Mayor Louise Carter-King signs an official proclamation Tuesday designating June as National Safety Month. Also pictured: Carole Boughton, WMSC Business Development and PR Director; Crystal Volk, WMSC Board Member; Randy Milliron, City of Gillette Safety Manager; Amy Thomas, WMSC Executive Director. (H/t Geno Palazzari, City of Gillette)
Mayor Louise Carter-King and the Gillette City Council unanimously approved the first reading of the city’s nearly $150 million budget for the upcoming fiscal year at Tuesday night’s council meeting.
Spaced six feet apart, in accordance with Governor Mark Gordon’s public health orders and the recommendations of public health officials across the state and nation, the council heard the first of three consecutive weekly readings of the City of Gillette Budget for FY 2020-2021.
City Administrator Patrick Davidson said of the proposed budget of $148,420,100 that the amount was not what was initially planned, but that city staff believe it’s a “solid, fiscally responsible budget” that would allow for much-needed flexibility.
The first reading of the proposed budget was approved with all council members in favor and without any members of the public commenting during the public hearing.

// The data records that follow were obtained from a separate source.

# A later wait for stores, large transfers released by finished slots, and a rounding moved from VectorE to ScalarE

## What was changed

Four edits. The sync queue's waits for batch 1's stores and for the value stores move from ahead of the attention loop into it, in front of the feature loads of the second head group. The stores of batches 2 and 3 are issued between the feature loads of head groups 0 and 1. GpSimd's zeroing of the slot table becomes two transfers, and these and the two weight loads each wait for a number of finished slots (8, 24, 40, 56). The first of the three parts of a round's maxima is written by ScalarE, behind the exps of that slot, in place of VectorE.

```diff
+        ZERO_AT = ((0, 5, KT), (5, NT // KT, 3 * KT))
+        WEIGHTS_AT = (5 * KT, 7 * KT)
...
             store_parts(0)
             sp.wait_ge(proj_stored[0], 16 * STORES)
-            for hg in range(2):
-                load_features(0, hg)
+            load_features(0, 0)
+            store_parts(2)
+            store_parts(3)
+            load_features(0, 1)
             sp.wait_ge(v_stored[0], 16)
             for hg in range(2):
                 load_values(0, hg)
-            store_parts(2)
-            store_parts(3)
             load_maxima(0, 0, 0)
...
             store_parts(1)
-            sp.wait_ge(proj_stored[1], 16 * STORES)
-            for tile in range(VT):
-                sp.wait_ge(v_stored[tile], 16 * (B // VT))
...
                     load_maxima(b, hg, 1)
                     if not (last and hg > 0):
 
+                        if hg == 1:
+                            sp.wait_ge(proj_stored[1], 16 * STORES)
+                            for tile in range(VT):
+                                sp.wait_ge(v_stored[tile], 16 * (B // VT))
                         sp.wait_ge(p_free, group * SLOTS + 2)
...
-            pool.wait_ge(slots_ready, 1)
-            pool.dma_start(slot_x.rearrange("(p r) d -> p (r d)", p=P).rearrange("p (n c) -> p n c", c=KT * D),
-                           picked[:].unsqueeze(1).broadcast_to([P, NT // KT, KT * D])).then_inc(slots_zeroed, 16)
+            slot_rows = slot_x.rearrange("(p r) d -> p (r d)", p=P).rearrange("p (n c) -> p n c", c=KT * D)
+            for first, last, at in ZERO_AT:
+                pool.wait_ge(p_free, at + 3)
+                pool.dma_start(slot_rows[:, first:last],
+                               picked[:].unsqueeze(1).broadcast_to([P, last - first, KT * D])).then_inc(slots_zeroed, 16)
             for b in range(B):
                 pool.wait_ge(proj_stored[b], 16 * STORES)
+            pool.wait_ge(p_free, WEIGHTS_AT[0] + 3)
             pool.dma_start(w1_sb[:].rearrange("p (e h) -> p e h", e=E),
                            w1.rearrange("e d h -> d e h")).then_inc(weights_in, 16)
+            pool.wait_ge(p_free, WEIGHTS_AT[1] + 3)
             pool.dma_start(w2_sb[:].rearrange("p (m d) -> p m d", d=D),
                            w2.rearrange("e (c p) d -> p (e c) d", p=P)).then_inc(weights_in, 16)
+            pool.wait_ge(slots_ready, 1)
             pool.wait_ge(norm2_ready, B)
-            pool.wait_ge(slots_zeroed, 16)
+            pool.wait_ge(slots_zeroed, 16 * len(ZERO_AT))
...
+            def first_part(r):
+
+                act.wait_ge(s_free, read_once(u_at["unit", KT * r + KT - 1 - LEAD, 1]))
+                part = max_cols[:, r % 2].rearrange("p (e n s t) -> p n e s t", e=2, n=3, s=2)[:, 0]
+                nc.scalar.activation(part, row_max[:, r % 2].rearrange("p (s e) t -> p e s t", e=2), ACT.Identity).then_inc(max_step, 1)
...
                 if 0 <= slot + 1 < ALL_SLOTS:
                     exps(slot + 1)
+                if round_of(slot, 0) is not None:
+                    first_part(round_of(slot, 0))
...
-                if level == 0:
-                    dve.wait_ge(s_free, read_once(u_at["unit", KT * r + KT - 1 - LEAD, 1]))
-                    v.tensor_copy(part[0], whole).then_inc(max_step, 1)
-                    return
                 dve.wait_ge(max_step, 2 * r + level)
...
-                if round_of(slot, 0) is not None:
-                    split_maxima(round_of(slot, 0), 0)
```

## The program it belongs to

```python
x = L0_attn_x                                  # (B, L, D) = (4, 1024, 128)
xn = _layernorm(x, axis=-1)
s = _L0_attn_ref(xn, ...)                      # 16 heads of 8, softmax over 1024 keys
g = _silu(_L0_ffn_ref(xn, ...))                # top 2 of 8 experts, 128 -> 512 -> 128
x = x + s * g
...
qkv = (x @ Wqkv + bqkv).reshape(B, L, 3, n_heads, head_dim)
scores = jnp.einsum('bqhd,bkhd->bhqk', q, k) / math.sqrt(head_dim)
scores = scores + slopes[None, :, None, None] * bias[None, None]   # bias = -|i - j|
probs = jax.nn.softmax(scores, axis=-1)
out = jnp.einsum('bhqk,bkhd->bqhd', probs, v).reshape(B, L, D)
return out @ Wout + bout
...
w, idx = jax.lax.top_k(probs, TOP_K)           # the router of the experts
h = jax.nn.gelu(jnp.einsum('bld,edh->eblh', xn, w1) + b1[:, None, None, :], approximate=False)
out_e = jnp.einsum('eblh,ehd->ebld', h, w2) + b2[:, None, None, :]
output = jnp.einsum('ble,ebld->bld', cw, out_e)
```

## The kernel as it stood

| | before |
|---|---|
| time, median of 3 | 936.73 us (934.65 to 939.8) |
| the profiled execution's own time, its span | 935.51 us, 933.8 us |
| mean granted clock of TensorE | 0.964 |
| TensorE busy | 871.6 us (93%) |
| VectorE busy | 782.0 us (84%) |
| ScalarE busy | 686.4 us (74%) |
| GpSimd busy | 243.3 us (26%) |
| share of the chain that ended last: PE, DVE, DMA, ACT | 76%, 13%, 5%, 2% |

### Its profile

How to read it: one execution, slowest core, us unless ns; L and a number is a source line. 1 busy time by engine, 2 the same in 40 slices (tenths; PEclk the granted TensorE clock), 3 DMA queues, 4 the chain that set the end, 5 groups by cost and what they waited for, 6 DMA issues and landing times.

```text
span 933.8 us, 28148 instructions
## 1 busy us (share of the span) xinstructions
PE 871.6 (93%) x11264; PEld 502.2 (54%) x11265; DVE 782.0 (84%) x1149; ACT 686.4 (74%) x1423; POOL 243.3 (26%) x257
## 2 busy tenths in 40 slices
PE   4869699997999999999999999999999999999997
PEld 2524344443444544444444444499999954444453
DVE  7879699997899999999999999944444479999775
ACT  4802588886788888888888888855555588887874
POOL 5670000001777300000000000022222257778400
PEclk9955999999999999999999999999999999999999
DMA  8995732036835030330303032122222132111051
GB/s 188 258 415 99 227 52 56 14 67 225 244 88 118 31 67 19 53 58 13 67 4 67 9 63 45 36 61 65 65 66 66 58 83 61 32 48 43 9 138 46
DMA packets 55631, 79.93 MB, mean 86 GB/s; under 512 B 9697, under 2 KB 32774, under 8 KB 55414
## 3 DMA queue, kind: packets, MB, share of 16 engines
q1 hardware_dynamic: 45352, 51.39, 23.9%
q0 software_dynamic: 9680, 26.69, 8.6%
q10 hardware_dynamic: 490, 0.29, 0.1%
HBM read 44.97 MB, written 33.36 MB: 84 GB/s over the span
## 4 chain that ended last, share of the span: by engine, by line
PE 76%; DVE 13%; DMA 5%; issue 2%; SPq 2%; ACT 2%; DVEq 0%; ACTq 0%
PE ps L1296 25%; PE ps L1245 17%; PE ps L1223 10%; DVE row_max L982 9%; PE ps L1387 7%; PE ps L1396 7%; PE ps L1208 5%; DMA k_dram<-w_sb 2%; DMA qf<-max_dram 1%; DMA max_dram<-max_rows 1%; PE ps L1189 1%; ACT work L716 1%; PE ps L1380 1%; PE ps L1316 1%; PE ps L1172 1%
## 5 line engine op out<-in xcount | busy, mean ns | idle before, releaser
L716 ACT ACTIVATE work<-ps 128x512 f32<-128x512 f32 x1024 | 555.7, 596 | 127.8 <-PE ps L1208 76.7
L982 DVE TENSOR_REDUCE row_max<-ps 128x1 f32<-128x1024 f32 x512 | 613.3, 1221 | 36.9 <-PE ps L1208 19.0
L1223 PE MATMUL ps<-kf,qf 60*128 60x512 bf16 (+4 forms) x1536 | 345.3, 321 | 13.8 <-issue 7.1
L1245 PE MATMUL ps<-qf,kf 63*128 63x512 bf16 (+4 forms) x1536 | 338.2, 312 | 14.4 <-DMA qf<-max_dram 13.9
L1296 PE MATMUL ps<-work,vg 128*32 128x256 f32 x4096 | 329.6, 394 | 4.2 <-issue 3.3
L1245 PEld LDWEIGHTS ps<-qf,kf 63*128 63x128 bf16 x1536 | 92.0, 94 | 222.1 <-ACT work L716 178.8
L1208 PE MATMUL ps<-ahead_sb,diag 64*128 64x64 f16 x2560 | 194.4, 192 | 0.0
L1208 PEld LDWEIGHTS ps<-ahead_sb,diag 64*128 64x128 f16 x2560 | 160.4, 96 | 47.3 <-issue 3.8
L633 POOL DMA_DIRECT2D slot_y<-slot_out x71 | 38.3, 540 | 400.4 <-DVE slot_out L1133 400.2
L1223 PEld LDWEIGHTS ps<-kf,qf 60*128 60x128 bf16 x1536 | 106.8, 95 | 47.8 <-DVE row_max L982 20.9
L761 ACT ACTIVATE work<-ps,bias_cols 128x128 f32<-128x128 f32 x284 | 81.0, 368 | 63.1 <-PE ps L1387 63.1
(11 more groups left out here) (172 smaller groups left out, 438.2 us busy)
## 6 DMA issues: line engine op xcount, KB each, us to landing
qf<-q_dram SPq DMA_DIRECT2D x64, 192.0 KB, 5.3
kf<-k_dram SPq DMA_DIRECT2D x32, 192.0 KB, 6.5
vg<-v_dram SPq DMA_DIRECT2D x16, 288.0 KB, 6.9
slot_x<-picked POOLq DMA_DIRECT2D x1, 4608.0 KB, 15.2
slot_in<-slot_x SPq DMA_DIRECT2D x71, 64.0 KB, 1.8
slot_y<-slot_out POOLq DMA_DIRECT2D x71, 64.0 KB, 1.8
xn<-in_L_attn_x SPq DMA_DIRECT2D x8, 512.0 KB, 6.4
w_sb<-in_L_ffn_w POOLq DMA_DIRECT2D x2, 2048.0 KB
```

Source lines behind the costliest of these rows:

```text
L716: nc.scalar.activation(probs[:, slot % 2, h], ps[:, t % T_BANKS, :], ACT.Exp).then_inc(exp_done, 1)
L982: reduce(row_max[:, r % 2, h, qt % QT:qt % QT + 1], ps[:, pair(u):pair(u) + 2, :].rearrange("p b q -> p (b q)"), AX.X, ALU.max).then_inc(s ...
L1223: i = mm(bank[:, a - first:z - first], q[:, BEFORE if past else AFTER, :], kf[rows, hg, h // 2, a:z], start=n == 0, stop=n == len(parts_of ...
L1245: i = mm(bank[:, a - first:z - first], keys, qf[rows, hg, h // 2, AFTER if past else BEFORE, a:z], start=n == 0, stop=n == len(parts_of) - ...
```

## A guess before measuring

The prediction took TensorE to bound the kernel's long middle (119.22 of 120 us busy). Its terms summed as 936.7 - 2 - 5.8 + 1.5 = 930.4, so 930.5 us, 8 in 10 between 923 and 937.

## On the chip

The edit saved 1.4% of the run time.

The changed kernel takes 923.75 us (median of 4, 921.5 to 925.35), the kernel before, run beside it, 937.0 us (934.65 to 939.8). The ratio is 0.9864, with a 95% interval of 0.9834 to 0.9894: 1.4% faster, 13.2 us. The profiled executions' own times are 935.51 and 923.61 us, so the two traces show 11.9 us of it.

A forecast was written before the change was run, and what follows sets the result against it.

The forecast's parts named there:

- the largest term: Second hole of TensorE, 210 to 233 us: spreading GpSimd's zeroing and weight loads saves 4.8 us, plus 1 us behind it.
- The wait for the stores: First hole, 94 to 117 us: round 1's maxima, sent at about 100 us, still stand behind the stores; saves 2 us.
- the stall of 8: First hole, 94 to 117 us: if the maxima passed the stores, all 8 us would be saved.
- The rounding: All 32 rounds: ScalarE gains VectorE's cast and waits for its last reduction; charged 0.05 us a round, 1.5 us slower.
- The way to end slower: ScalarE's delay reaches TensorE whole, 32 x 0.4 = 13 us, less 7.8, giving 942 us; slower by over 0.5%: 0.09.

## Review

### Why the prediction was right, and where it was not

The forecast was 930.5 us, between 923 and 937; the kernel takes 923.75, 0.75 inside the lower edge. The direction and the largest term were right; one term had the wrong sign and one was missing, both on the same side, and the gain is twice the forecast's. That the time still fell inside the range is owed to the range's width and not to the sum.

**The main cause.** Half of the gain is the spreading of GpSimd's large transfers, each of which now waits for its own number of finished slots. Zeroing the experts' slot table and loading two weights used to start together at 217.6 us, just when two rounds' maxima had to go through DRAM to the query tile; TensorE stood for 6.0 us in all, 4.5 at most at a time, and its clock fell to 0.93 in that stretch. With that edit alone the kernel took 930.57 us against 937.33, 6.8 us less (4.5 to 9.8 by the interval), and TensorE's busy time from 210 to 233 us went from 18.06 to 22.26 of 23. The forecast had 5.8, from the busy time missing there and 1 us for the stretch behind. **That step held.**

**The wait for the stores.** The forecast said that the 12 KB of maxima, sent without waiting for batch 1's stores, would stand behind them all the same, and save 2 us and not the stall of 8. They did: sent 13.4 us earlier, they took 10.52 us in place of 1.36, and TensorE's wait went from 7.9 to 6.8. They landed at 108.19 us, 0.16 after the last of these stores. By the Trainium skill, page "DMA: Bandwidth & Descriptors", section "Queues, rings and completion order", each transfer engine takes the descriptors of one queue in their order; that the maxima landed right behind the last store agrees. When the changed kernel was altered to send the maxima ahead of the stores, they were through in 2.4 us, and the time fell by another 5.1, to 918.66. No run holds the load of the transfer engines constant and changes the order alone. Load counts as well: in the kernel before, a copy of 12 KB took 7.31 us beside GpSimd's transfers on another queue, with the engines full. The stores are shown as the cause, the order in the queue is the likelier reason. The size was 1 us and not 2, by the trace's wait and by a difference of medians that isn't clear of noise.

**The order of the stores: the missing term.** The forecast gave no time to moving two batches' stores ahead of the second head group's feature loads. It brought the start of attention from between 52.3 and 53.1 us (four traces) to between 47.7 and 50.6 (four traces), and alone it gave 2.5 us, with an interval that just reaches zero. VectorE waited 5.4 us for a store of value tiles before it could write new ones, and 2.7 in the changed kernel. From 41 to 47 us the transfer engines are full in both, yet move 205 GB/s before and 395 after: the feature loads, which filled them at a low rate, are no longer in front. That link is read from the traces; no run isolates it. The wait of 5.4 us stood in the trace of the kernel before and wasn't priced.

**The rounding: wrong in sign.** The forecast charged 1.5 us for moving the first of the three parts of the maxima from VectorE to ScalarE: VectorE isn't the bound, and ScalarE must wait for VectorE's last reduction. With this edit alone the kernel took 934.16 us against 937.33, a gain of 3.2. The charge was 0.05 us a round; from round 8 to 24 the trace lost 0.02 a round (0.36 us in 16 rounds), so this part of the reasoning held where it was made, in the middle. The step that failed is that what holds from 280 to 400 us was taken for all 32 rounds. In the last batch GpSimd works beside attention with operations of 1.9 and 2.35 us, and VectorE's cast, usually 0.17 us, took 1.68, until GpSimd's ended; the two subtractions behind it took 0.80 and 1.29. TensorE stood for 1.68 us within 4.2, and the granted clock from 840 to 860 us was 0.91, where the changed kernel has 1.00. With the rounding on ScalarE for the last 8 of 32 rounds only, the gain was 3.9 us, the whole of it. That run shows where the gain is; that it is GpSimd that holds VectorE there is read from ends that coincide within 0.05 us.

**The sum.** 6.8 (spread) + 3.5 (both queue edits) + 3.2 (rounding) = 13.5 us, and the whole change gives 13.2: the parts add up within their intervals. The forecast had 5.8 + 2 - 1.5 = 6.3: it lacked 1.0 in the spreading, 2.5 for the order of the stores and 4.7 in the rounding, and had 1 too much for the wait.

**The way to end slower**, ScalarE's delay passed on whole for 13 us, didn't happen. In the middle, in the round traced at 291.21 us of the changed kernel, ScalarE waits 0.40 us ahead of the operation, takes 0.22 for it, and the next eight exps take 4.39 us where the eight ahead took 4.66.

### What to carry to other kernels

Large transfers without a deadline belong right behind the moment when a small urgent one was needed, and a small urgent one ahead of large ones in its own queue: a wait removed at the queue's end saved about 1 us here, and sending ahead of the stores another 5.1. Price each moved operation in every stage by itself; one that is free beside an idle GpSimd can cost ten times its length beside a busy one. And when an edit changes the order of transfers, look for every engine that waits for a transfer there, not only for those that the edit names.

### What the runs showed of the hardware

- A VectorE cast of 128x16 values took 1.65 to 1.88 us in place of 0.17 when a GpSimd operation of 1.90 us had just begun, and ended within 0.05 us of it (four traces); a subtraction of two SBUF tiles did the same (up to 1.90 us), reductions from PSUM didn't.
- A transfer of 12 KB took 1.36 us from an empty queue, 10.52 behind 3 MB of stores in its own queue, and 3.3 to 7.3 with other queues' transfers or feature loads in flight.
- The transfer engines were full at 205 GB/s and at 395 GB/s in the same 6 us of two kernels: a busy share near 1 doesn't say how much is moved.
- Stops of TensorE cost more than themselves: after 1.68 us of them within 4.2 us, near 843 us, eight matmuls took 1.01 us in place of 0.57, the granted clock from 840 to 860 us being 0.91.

The projected revenues for the city’s General Fund total $32,191,565, a reduction of $14,741,126 from the FY2019-2020 budget. Because of the uncertainty related to the local economy and COVID-19, staff calculated general fund revenues based upon the lowest receipt month seen by the city in the past four years, and then annualized that amount. In past years, staff have used the average of the six lowest months from the previous fiscal year.
With regard to utilities (which are enterprise accounts – meaning that they should have enough income charged for the utility provided to meet all of their expenses, including the cost of the utility (e.g. pumping the water), depreciation, capital maintenance, etc.), the budget proposed and approved on first reading the Council’s past practice of subsidizing some of the enterprise accounts with Optional 1% Tax monies to help keep utility prices low.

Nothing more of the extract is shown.